I think we can all probably agree this one isn't great for public consumption. As an internal developer comment, it can probably be improved as well. If we can know that, then we have an opportunity to improve it. More, this is a rather short concrete type spelling. For type aliases that hide a gigantic generic signature, maybe the type alias isn't the right choice in the first place. Again, let's consider these things together, not separate.

Finally, I just want to reiterate that this is not meant to be the end-all of establishing documentation quality. I think we all understand that measuring that is subjective in nature and you can't consider it without also considering the code and, more importantly, the person who might be reading the documentation and the context(s). This is really just a tool among many, not meant to establish a primary unit of quality any more than any other software metric. It's just a quick check to see where the gaps are.
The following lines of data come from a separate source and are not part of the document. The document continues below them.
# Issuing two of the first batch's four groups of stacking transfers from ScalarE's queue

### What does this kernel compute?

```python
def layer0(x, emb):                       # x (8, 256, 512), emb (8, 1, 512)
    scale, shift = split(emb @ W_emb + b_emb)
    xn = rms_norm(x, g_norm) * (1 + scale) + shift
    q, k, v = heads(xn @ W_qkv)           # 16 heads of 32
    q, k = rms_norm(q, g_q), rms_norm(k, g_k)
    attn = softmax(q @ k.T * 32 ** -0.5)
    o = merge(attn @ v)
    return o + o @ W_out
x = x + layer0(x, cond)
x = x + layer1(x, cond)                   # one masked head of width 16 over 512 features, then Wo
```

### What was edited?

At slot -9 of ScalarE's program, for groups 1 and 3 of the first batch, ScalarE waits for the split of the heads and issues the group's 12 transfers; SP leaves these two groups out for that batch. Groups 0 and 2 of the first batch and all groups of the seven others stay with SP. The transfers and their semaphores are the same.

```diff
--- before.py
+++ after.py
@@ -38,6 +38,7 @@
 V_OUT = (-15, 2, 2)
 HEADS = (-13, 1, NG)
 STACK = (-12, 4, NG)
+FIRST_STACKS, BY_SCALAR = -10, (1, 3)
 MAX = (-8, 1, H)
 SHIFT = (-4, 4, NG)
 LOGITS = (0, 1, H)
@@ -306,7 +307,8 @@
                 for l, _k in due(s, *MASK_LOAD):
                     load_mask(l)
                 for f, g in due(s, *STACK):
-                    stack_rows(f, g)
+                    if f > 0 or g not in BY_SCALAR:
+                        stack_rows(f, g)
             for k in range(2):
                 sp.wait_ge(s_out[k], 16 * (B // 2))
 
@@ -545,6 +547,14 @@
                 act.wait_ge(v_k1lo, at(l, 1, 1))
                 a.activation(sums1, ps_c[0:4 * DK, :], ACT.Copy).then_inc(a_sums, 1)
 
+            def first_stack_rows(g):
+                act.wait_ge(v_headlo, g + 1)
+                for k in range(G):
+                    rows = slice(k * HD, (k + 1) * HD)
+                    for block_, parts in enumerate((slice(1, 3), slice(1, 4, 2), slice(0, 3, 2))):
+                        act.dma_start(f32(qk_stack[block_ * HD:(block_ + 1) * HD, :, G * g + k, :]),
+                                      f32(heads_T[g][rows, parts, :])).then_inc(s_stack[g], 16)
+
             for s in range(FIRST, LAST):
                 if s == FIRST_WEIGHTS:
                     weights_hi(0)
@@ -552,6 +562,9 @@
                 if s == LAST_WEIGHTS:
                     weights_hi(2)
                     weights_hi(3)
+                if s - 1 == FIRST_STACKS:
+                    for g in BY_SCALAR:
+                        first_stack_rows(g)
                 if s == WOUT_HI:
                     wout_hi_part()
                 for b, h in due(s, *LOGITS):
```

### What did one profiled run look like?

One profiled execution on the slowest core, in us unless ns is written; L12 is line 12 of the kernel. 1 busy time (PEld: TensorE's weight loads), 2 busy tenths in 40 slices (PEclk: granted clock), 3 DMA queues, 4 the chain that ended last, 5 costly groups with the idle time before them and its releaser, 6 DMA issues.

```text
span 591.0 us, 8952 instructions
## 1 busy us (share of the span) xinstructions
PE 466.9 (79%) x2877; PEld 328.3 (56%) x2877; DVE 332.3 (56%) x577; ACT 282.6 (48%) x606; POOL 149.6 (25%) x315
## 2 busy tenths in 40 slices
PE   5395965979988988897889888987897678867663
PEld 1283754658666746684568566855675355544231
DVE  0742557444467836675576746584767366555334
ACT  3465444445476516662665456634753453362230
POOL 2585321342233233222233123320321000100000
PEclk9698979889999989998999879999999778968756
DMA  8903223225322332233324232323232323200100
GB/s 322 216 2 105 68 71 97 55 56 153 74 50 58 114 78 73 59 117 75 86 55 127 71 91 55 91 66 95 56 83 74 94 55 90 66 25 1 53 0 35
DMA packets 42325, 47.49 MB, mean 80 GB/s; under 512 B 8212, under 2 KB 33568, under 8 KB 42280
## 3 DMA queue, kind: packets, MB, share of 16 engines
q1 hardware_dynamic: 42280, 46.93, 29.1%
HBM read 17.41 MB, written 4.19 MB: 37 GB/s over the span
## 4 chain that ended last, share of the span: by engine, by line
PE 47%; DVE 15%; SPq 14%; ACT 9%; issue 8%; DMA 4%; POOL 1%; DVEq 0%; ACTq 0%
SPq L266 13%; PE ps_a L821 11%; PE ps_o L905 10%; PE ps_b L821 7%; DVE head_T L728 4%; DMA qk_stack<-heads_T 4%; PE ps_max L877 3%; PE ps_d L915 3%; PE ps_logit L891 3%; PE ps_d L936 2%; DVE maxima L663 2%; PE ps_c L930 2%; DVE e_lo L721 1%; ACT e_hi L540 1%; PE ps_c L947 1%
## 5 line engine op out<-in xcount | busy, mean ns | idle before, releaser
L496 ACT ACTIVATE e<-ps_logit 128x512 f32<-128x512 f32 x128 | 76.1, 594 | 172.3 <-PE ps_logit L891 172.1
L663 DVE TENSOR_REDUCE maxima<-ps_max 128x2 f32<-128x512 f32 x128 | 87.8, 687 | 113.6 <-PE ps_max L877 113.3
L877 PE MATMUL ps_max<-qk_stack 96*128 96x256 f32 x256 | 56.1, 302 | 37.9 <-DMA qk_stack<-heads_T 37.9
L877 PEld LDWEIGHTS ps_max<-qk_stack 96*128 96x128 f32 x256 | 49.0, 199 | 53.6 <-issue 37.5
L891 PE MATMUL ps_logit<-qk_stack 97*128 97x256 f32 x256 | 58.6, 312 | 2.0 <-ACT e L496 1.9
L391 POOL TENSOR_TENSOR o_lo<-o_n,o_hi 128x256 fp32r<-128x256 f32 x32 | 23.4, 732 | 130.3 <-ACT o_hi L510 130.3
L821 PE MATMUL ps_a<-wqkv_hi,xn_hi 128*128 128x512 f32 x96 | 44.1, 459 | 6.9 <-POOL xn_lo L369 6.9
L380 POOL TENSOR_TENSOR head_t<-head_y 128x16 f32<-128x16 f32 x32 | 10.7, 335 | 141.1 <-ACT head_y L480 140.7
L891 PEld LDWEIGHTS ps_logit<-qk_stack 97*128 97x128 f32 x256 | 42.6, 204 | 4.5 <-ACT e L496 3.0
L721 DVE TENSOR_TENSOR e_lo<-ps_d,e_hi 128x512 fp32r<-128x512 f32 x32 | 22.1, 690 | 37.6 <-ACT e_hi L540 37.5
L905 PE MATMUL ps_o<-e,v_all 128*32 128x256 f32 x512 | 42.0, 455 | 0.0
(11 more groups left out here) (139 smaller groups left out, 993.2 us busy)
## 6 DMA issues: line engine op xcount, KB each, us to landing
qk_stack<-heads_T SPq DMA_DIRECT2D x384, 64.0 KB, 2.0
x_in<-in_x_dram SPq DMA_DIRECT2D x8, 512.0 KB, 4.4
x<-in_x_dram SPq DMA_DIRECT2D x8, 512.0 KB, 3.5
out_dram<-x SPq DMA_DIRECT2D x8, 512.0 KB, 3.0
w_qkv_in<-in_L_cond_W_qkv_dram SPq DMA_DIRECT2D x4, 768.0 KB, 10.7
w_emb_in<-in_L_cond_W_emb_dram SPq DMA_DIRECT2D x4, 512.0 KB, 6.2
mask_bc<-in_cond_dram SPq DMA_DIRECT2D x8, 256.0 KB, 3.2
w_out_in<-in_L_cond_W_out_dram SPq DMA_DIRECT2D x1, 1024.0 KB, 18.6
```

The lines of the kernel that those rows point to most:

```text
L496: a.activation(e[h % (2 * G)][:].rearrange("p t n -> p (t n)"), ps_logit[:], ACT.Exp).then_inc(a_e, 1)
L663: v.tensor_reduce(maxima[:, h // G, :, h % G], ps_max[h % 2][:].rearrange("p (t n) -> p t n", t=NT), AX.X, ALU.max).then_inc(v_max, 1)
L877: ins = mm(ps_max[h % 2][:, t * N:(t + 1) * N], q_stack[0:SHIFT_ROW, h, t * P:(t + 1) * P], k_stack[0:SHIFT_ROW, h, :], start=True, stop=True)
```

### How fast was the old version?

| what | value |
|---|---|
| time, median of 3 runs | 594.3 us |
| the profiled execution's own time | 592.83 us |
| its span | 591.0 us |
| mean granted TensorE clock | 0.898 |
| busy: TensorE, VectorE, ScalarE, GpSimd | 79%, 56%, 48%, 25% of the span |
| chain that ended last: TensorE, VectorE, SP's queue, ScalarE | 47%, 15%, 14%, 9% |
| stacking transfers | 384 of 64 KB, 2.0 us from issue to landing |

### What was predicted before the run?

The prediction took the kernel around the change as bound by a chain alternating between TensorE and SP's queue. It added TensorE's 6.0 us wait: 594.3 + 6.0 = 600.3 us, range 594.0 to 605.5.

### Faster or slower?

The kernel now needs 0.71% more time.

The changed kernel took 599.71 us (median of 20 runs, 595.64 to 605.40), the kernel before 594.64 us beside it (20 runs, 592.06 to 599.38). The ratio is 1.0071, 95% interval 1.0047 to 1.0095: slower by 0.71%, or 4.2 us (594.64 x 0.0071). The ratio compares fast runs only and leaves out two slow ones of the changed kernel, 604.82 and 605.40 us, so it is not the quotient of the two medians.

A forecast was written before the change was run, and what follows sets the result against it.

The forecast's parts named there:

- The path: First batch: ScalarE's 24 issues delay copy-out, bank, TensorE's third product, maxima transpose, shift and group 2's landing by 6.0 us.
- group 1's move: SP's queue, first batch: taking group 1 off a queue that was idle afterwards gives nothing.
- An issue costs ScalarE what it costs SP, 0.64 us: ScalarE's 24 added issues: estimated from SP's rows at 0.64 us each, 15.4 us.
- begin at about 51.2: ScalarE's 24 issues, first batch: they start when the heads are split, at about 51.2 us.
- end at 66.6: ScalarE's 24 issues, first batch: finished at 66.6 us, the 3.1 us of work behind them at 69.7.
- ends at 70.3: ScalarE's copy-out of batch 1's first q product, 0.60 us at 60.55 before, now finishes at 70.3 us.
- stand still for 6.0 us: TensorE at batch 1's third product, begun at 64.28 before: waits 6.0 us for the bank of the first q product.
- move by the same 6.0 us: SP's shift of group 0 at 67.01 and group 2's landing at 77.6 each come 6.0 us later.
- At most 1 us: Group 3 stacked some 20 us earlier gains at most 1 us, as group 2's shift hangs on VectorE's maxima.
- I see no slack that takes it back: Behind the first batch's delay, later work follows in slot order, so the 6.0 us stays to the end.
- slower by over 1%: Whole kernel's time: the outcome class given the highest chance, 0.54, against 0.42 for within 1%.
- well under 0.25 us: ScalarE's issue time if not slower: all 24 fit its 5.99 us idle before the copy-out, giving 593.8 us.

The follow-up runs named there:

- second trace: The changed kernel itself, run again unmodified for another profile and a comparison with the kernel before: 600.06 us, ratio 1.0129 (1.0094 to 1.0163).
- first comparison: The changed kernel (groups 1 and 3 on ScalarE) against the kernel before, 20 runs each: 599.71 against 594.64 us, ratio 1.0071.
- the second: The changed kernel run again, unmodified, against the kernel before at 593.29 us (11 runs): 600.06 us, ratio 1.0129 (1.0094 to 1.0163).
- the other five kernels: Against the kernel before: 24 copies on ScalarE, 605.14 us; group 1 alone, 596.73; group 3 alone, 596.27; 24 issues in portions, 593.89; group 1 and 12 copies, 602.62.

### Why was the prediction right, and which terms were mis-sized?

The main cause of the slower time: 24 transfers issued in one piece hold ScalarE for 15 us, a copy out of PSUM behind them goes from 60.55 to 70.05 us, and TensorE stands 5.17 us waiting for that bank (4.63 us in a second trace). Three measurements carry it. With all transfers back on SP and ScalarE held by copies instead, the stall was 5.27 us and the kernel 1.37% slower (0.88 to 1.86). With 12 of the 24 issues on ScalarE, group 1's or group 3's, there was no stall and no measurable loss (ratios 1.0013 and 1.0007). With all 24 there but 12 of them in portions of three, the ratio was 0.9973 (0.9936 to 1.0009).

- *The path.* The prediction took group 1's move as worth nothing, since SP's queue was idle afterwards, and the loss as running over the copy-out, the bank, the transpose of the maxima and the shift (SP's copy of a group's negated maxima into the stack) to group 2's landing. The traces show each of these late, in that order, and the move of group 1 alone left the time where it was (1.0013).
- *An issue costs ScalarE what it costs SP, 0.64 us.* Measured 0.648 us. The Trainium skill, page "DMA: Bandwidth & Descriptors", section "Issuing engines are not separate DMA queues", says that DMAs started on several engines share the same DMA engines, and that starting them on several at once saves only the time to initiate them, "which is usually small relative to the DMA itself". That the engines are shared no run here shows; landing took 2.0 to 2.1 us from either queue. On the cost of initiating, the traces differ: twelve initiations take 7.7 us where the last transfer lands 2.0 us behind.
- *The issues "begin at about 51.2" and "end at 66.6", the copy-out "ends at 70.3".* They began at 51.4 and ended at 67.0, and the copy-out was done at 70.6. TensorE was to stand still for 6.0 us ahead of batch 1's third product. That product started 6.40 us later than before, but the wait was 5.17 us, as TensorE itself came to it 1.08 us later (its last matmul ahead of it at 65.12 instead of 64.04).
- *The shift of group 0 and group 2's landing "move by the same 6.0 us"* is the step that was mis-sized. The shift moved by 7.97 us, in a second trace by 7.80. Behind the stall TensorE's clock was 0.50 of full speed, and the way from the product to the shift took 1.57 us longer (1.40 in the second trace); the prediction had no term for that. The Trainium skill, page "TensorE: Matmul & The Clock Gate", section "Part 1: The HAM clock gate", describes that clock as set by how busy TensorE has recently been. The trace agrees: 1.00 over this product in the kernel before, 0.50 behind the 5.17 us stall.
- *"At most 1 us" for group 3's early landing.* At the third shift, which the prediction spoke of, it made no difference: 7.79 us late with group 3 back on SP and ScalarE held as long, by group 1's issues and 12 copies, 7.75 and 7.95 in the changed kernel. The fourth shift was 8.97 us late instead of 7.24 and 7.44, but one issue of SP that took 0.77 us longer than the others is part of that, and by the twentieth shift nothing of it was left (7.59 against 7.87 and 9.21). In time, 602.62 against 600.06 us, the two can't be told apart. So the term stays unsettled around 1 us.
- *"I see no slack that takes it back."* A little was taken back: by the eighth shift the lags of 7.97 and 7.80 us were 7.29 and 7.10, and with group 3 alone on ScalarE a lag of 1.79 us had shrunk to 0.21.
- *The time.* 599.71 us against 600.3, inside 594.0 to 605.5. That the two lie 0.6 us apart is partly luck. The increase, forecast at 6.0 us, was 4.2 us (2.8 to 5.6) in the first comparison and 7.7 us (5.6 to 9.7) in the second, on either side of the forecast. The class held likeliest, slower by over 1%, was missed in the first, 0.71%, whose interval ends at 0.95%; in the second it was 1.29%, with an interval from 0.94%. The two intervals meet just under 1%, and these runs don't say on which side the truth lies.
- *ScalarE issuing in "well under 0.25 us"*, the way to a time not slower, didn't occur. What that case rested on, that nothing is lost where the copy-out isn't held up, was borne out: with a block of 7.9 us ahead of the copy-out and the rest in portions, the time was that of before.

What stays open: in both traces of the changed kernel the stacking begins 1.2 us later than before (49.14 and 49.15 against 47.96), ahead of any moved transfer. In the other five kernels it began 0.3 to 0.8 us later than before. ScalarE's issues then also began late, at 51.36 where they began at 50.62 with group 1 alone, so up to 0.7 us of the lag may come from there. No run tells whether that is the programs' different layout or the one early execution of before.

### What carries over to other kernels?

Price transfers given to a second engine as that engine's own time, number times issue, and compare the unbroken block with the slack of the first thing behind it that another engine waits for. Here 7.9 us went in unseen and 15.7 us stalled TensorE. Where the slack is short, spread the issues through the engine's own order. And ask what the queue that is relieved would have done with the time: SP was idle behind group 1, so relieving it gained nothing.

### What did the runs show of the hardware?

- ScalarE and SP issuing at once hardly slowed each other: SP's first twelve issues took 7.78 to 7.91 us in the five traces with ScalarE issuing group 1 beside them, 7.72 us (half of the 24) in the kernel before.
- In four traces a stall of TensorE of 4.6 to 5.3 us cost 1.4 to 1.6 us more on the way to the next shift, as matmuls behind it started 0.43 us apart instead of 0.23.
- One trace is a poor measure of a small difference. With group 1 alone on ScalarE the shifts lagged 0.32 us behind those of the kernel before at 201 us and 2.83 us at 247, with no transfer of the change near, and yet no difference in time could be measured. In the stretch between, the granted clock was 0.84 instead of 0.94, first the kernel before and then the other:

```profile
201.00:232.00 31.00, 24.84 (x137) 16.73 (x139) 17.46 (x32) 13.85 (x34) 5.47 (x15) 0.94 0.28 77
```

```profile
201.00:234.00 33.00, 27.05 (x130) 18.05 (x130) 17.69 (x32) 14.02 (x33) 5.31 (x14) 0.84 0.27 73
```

As for the practices and views about documentation and the quality bar, we've barely scratched the surface.

gribozavr · September 12, 2020, 2:24pm

Warnings usually do cause people to take action. That's why we add them -- we want to nudge developers in a certain direction. And people like to keep their source code warning-free.

In projects where multiple people contribute, it can be turned on by one developer who is trying to improve code health, but does not understand all implications and costs.

Sorry, I think I didn't explain my point well. These comments come from real-world projects. This code passed code review. So at least two people looked at each example and said "yes, this is the best way we can word this comment".

I am not saying that these comments can't be improved -- they certainly can be, and you suggested some good options. What I'm saying is that an average developer, when nudged by a tool to write a comment, will likely to write one of these trivial ones, and it will likely pass code review.